Local substitute teachers get pay raise

Photo courtesy ClipArt

Substitute teachers of the Leon County School District can expect to be paid $14 per hour. This marks the second time in three years that LCSD has increased substitute teacher wages.

Prior to the initial raise, substitute wages remained dormant at $10 per hour for over a decade.

Teachers played a crucial role in starting the discussion to increase the overall budget in order to raise substitutes pay within the county.  However, the school board did not have to approve the new wage.

“This grew out of a conversation with our teachers,” said School District Communication Coordinator Chris Petley.  “They reported to us that there were not enough substitutes for them to take their leave for sick days because their classes would not be covered.” 

When asked about the overall budget, Petley ensured that the proper funds have been set aside to not only maintain current public-school departments, but to raise substitutes’ pay.

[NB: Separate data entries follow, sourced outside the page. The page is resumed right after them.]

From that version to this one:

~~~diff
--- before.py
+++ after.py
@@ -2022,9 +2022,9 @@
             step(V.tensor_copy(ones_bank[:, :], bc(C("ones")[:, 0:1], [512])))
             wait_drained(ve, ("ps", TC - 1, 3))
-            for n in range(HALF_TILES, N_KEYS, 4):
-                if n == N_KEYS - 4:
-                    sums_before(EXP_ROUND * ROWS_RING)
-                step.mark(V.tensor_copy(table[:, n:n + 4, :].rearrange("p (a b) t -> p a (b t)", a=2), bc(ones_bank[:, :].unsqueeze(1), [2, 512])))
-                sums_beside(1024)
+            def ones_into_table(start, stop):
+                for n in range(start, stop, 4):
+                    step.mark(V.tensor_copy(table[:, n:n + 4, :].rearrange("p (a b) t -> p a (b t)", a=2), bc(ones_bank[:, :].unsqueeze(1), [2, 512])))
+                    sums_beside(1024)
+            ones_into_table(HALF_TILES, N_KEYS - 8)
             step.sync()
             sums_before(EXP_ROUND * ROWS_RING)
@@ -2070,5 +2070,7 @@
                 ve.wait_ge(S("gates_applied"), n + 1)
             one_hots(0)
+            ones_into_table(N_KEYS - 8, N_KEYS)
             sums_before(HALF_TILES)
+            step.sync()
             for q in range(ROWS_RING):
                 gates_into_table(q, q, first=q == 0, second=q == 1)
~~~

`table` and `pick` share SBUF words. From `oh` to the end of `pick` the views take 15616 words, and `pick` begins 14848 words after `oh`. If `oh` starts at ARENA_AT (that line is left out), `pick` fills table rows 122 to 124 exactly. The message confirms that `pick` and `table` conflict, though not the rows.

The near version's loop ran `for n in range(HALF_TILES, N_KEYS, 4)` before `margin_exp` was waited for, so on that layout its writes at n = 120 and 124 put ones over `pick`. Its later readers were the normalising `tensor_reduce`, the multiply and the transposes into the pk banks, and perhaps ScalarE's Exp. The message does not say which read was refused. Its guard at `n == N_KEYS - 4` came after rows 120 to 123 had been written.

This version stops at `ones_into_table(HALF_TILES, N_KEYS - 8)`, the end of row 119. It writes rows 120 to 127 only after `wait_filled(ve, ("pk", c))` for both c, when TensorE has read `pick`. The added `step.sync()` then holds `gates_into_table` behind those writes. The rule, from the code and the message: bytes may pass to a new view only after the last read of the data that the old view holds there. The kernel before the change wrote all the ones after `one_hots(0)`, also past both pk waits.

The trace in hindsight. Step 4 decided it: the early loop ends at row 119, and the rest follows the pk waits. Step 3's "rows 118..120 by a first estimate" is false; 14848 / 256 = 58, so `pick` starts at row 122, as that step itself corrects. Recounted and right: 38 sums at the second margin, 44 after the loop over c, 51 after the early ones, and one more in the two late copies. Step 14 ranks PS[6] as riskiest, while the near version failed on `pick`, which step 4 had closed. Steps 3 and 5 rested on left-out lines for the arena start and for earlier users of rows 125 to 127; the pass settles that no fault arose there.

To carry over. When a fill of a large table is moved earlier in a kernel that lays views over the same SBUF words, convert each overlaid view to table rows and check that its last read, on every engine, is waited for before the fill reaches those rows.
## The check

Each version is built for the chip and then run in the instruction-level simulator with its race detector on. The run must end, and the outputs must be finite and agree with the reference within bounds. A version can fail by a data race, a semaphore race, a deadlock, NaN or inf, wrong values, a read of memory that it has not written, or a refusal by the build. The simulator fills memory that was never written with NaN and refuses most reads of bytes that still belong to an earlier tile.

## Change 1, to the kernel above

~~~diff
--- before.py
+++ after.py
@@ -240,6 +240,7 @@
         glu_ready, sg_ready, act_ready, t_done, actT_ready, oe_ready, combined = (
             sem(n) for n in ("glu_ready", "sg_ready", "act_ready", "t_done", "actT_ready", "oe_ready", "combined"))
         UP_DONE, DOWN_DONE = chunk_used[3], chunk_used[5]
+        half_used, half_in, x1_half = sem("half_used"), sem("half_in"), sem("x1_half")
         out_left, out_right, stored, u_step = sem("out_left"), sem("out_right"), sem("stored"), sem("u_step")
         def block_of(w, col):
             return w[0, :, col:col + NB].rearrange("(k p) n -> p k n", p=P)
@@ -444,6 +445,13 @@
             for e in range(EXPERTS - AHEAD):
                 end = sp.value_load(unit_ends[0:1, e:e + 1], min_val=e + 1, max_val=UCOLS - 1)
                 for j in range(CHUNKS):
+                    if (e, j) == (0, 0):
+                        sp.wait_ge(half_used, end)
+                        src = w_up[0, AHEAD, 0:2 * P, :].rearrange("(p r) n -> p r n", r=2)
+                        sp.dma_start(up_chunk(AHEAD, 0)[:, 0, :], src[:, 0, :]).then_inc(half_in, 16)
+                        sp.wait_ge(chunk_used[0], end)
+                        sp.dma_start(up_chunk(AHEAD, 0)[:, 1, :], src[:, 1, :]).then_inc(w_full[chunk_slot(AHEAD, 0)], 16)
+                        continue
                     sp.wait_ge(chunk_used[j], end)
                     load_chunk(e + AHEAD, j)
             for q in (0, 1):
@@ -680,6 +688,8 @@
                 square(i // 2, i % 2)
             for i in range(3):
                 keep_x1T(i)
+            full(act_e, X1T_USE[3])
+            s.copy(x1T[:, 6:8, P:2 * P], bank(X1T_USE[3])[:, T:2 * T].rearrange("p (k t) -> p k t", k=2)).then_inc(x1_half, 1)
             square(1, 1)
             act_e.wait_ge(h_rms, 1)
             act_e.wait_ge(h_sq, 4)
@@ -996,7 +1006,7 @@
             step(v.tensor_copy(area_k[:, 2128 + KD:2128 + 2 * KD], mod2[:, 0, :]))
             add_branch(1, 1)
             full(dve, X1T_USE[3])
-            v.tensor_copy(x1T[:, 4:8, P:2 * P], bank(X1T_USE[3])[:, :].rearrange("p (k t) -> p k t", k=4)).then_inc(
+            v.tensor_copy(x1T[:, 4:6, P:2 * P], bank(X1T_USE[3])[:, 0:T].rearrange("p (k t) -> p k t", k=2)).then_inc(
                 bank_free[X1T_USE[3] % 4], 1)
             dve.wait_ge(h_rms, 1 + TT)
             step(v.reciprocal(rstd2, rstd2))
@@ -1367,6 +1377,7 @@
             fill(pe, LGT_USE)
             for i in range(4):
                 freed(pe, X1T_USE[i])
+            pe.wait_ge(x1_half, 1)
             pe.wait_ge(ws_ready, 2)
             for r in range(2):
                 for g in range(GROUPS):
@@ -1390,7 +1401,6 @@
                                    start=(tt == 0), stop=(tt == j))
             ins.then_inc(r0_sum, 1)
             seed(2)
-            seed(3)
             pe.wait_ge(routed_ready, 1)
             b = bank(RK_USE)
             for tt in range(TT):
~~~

“We don’t anticipate having to cut funding in other departments,” said Petley.  “We should have this in the budget for this year and next.”

An estimate of $250,000 is what is needed to fulfill the pay raise. 

Compared to counties at the opposite end of the state like Miami-Dade, Leon County substitutes will now earn as much as a substitute teacher with a bachelor’s degree; rounding out to $84 a day.  

Myqueal Lewis, a social work scholar with a focus in adolescence development emphasized the number of substitutes in the classroom that don’t have a degree.

“When you look at the statistics, usually these are individuals who don’t have a degree in education or have a whole heart desire to teach or educate the youth,” said Lewis.  “So, you ask yourself: Do they really deserve the increased pay?”

Lewis also made note that these are everyday people trying to make a living just like every other working class American.

As the salary increases, so do the expectations.  LCSD is in search of high-quality substitutes that can fulfill the duties needed in a teacher’s absence and still provide a decent quality of learning for students.  

High school teacher John Campbell prays for only the best substitutes that cover his classroom with a love of students and education, not just money.  Even more so, Campbell pursues young and upcoming educators in college. He feels as if his students are left in good hands and is giving practice to the next generation of educators.

“If you can find college students who are majoring in education: one, its money for them and two, it’s experience,” said Campbell.  “When you can find those college students who are doing it because of those reasons, you basically found yourself a powerhouse substitute.”

The number of substitute teachers available in Leon County has dropped tremendously.  From a call pool that was once filled with over 1,000 substitutes, now sits at 555. With a new wage available, school board members and teachers continue to keep their fingers crossed for a quick turnaround.